引きこもりになったような毎日が続く中、…
引きこもりになったような毎日が続く中、武蔵野住まいから見下ろす公園の木々が芽吹いている。早くも新緑が目にまぶしい。黄金週間の祝日の一つ「みどりの日」はまだ先なのに、今年はもう来ているようだ。
東京のサクラ開花はホワイトデーの3月14日で観測史上最速。本社近くの兜町のツツジも今月上旬には緑葉を押しのけ、いっぱいに開いた赤や白の花を突き出していた。これと前後して生け垣のカナメモチも紅(あか)い色に染めた若葉を茂らす。
例年より半月ほど早い季節の流れである。これに爽やかな風が吹けば、小さい頃によく聞いた童謡の世界である。
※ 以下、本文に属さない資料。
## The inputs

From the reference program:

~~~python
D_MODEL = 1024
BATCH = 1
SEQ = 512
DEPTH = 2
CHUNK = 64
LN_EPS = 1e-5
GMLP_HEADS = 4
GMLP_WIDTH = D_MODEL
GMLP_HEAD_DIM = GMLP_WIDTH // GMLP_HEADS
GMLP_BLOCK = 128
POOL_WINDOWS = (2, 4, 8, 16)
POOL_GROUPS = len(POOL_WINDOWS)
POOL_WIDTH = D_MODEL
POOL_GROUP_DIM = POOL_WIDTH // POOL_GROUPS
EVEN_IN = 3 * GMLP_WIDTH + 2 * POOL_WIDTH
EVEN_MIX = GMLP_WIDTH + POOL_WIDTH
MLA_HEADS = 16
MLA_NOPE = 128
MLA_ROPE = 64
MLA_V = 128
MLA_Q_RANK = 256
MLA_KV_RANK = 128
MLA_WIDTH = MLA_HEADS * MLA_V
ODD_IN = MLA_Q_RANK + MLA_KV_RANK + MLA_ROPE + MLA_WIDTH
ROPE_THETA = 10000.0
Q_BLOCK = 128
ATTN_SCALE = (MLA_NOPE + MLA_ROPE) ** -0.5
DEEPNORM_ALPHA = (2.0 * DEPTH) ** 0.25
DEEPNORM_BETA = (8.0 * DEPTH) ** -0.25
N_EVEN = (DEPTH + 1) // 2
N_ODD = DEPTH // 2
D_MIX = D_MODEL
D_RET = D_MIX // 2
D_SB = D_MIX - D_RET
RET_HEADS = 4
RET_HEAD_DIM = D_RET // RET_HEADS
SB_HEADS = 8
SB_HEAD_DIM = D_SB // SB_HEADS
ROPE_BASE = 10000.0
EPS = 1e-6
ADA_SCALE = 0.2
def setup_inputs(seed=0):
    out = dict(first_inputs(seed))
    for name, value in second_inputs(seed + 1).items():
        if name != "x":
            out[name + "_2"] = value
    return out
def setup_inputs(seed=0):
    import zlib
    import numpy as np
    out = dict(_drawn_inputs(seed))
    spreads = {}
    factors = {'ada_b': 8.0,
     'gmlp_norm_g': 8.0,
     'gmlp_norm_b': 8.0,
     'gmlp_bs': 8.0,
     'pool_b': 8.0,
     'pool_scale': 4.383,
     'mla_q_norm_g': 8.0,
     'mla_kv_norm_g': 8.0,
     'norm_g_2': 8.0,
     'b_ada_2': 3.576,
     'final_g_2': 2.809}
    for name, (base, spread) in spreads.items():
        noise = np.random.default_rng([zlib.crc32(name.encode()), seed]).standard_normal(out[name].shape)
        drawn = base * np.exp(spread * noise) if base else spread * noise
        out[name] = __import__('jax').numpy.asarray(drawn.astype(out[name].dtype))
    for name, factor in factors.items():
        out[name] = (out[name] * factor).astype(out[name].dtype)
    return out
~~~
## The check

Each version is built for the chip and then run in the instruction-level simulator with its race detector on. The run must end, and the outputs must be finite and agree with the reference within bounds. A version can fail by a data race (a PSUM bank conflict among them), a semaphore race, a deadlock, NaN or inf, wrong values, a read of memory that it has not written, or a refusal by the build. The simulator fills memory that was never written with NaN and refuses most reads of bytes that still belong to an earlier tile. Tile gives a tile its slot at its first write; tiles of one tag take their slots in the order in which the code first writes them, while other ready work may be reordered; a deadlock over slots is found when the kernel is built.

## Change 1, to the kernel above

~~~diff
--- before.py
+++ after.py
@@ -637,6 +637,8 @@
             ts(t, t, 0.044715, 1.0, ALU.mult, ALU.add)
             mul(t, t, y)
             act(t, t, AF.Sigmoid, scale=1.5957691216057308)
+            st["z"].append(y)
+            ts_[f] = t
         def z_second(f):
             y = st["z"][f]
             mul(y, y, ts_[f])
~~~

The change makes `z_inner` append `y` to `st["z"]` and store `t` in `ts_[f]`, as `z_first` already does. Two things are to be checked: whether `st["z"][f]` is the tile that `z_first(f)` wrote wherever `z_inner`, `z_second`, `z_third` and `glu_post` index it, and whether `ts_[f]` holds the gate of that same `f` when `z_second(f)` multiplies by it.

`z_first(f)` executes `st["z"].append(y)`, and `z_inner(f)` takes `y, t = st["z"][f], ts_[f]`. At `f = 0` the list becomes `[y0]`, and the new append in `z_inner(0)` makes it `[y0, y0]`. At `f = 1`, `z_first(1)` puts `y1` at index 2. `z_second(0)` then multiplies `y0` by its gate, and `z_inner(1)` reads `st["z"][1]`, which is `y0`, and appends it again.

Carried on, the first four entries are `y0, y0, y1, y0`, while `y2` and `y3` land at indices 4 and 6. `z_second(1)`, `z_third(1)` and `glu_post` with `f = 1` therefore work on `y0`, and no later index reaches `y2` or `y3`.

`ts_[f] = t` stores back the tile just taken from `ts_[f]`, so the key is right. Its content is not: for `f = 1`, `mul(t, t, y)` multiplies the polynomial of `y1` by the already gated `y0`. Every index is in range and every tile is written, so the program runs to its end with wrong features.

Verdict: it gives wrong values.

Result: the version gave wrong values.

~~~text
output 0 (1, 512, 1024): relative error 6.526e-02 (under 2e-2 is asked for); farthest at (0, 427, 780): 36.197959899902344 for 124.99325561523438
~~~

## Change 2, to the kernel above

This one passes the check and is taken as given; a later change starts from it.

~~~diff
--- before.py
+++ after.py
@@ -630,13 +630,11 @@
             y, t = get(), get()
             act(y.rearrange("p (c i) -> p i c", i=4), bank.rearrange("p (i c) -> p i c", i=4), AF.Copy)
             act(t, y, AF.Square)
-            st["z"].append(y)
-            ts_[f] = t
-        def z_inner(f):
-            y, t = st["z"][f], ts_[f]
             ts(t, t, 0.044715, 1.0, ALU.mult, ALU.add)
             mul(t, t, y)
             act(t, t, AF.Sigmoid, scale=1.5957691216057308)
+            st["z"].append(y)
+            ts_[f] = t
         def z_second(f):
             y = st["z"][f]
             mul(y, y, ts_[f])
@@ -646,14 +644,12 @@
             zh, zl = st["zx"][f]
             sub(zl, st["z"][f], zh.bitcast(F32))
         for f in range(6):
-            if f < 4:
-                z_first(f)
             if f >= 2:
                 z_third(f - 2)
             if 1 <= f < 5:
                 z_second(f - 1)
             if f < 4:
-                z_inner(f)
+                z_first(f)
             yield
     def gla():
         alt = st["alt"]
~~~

♪緑のそよ風 いい日だね/蝶々(ちょうちょ)もひらひら 豆の花……の「緑のそよ風」(詞・清水かつら、曲・草川信)を懐かしく思い浮かべるご同輩も少なからずおられよう。
気流子の誕生年と同じ昭和23年発表の童謡はNHKラジオで放送され、自然も荒廃した戦後の中で多くの人々が口ずさんできたという。風に色はないから「緑のそよ風」とはどんな風なのか。子供たちにとっては多分、何でも気持ちよくさせる“魔法の風”なのだろう。
もともと緑は新芽を示す言葉であったと言われる。赤ちゃんを「みどり児(ご)」というのも、新芽や若葉のように柔らかな若々しさに由来するという。
新型コロナウイルス禍の中、ひと足早くやって来た新緑の季節。その生命の息吹から癒やしと強いパワーを頂き、この閉塞状況を乗り越えていきたい。